Zo Williams2:02 PM (7 hours ago)
to me
Topic: “Use Me Up” “Are You Loved — Or Are You Useful?”
The Necessary Use and Misuse of Each Other in Love, Trauma, Healing, and Human Need Synopsis: Somewhere right now, a woman quietly realizes the relationship shifted the moment she stopped emotionally overextending herself. Somewhere right now, a man silently recognizes nobody reaches for him unless he is producing, protecting, fixing, paying, solving, or emotionally absorbing everybody else’s chaos. Somewhere right now, two exhausted people mistake depletion for devotion because suffering together feels more familiar than being seen clearly. Tonight’s conversation dismantles one of the most protected lies inside modern intimacy: the fantasy that relationships exist outside of need, utility, exchange, dependency, and psychological function. Human beings use each other. Parents use children for meaning. Children use parents for identity. Lovers use lovers for regulation, healing, validation, protection, sex, comfort, status, stability, and relief from loneliness. The real danger begins when mutual need quietly mutates into emotional extraction. How many people feel valuable only while serving a psychological function inside somebody else’s unresolved wounds? How many relationships secretly operate like emotional labor contracts disguised as romance? Tonight we confront the terrifying possibility that many people never learned how to love another human being beyond what that person provides emotionally, psychologically, sexually, financially, or spiritually. Because the moment usefulness disappears, many relationships suddenly reveal their real foundation.
Questions to consider:
- How many people say “I love you” when what they really mean is, “Please don’t stop providing the emotional function I built my identity around”?
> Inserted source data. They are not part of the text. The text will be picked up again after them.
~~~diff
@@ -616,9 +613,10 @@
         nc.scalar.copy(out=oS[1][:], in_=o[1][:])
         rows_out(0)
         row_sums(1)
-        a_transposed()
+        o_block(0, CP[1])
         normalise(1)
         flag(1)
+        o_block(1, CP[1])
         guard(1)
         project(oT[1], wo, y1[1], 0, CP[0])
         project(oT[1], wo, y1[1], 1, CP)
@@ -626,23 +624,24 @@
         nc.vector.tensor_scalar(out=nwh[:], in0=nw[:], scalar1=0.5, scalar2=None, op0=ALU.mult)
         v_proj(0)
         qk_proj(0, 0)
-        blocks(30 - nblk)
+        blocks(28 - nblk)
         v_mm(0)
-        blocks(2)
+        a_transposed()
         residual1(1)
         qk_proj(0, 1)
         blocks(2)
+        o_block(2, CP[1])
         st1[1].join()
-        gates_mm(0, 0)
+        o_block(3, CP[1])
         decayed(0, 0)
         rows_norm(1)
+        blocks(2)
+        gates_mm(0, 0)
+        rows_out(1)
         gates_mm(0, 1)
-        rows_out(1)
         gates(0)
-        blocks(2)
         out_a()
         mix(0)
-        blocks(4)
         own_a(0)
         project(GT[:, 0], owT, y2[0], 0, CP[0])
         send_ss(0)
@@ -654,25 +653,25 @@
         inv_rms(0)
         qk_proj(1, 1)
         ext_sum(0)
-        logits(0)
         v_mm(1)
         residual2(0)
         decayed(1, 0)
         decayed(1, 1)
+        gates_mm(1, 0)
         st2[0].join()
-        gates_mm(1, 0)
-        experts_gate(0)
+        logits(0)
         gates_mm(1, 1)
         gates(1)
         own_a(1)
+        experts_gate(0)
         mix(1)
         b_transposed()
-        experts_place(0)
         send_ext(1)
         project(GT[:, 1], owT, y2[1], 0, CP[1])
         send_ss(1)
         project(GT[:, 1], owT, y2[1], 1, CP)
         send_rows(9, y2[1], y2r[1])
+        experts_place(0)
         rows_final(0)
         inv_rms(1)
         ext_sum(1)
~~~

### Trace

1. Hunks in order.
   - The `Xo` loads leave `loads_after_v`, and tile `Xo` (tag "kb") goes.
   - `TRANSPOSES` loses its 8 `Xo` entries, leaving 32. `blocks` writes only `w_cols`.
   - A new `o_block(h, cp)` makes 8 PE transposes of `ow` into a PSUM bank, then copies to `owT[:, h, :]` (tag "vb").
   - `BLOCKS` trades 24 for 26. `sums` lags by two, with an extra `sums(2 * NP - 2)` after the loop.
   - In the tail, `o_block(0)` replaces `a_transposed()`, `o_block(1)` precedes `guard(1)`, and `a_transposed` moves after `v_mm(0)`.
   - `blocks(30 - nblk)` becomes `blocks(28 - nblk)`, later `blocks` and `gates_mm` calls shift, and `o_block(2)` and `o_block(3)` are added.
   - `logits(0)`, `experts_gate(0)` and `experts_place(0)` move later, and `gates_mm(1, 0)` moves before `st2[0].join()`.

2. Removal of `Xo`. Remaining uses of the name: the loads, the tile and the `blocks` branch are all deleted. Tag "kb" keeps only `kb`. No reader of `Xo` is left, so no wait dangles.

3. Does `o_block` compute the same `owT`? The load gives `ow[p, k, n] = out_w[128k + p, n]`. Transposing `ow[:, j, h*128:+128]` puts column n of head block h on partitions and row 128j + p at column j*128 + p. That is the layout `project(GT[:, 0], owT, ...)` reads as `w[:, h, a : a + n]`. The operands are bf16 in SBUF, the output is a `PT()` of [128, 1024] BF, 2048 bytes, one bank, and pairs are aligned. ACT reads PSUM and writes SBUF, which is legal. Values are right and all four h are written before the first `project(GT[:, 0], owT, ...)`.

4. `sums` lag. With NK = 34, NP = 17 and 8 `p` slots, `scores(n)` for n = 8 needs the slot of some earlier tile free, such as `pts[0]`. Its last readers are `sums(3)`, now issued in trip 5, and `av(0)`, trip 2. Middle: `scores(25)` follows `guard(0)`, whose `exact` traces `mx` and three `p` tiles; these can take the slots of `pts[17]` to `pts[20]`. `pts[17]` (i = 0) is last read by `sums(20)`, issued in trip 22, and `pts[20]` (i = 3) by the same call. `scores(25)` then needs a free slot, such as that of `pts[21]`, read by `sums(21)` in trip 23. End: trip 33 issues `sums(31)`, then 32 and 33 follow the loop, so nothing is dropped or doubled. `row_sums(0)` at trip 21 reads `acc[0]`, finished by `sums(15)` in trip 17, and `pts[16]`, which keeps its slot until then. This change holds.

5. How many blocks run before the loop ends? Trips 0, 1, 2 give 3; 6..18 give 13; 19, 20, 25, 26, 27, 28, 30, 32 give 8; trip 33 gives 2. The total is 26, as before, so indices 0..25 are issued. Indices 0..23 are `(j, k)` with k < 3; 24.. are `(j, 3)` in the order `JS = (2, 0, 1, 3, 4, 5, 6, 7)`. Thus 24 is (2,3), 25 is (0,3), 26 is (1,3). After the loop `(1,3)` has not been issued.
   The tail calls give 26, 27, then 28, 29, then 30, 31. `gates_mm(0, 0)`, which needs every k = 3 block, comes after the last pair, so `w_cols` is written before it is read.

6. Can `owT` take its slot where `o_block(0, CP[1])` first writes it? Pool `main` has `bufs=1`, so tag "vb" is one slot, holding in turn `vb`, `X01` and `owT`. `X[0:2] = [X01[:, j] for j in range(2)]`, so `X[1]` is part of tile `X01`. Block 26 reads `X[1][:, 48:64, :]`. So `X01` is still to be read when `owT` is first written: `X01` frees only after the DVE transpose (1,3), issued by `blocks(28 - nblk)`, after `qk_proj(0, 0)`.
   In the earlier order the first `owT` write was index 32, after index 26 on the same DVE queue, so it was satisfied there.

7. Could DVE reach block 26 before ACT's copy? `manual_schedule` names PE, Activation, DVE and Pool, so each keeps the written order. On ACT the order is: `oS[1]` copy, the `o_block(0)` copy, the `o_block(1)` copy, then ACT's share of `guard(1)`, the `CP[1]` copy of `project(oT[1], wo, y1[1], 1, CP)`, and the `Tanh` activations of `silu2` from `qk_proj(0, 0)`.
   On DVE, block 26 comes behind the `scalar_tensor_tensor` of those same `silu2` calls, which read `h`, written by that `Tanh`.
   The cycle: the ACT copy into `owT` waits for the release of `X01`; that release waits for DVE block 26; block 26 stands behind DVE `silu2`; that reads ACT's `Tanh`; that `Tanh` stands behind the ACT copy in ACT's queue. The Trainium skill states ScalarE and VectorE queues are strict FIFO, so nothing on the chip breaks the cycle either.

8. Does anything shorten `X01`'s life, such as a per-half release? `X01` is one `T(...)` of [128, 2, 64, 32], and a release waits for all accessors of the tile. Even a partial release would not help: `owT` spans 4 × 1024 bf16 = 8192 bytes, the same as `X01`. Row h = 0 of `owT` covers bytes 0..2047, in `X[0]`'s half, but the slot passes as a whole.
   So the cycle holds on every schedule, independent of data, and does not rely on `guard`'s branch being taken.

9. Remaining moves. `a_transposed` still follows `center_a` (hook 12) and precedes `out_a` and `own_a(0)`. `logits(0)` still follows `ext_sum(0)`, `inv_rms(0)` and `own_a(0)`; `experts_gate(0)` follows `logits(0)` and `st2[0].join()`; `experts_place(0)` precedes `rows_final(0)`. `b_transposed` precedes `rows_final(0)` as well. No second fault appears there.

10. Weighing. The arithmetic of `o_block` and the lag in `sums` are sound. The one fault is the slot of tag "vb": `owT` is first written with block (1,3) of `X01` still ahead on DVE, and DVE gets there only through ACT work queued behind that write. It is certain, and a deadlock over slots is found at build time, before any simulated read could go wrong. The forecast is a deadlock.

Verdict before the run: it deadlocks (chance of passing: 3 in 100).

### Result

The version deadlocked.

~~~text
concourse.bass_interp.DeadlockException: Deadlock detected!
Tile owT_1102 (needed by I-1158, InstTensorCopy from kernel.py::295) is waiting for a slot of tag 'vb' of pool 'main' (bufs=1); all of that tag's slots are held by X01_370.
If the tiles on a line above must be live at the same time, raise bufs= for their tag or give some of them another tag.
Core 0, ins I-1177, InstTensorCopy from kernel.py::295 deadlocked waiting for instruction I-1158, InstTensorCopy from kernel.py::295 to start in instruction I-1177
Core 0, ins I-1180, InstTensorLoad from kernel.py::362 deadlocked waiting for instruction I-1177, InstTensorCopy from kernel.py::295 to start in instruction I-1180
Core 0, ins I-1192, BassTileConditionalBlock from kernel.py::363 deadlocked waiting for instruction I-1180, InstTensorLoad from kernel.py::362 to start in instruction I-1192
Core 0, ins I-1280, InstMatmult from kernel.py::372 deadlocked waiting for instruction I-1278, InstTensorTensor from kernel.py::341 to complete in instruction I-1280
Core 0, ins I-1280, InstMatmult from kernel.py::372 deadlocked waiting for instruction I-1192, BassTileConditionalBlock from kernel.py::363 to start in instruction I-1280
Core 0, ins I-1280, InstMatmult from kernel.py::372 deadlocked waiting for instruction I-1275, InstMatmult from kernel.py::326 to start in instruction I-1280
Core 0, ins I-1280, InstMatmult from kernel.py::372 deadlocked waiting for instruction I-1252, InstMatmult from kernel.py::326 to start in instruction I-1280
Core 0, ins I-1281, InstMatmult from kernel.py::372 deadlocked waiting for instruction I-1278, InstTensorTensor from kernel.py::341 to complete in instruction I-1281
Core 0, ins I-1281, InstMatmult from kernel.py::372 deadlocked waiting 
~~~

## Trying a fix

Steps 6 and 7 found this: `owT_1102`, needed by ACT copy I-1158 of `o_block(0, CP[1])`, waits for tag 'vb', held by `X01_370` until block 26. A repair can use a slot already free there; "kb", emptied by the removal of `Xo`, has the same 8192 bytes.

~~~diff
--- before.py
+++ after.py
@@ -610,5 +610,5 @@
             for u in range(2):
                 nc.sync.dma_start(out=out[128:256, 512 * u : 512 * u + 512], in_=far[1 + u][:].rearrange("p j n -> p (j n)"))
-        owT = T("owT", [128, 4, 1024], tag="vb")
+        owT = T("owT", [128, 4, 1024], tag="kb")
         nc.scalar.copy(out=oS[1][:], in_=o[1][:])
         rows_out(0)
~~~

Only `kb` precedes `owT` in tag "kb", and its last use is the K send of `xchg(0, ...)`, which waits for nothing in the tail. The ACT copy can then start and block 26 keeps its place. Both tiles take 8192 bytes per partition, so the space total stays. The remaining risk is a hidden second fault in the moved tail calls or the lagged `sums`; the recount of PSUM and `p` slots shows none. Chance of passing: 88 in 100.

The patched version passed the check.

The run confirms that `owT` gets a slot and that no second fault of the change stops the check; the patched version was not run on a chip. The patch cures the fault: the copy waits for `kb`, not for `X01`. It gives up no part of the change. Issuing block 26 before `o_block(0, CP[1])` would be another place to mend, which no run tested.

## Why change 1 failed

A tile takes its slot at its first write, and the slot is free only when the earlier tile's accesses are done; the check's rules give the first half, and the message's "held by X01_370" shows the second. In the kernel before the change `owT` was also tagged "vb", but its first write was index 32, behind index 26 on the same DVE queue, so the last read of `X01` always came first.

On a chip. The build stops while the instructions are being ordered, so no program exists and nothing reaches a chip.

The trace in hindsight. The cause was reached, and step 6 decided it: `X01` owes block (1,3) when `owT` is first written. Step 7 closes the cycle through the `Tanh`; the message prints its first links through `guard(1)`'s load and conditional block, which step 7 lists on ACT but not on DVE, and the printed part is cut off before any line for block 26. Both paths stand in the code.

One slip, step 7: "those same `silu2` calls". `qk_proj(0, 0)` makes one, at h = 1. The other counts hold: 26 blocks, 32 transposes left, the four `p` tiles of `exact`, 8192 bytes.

- At what point does being “needed” become the drug people confuse with being loved?
- If somebody only feels emotionally safe when you are overextending yourself, are they loving you—or harvesting your exhaustion?
- How much of modern dating secretly revolves around finding someone willing to subsidize your unhealed childhood emotionally, sexually, psychologically, financially, or spiritually?
- Why do so many people panic the moment their usefulness to others begins to decline with age, illness, unemployment, emotional boundaries, or self-respect?
- Have you noticed that some people call you “selfish” the exact moment you stop functioning as free emotional labor?
- If your relationship collapsed the second you stopped over-performing, was it ever intimacy—or was it employment with kissing?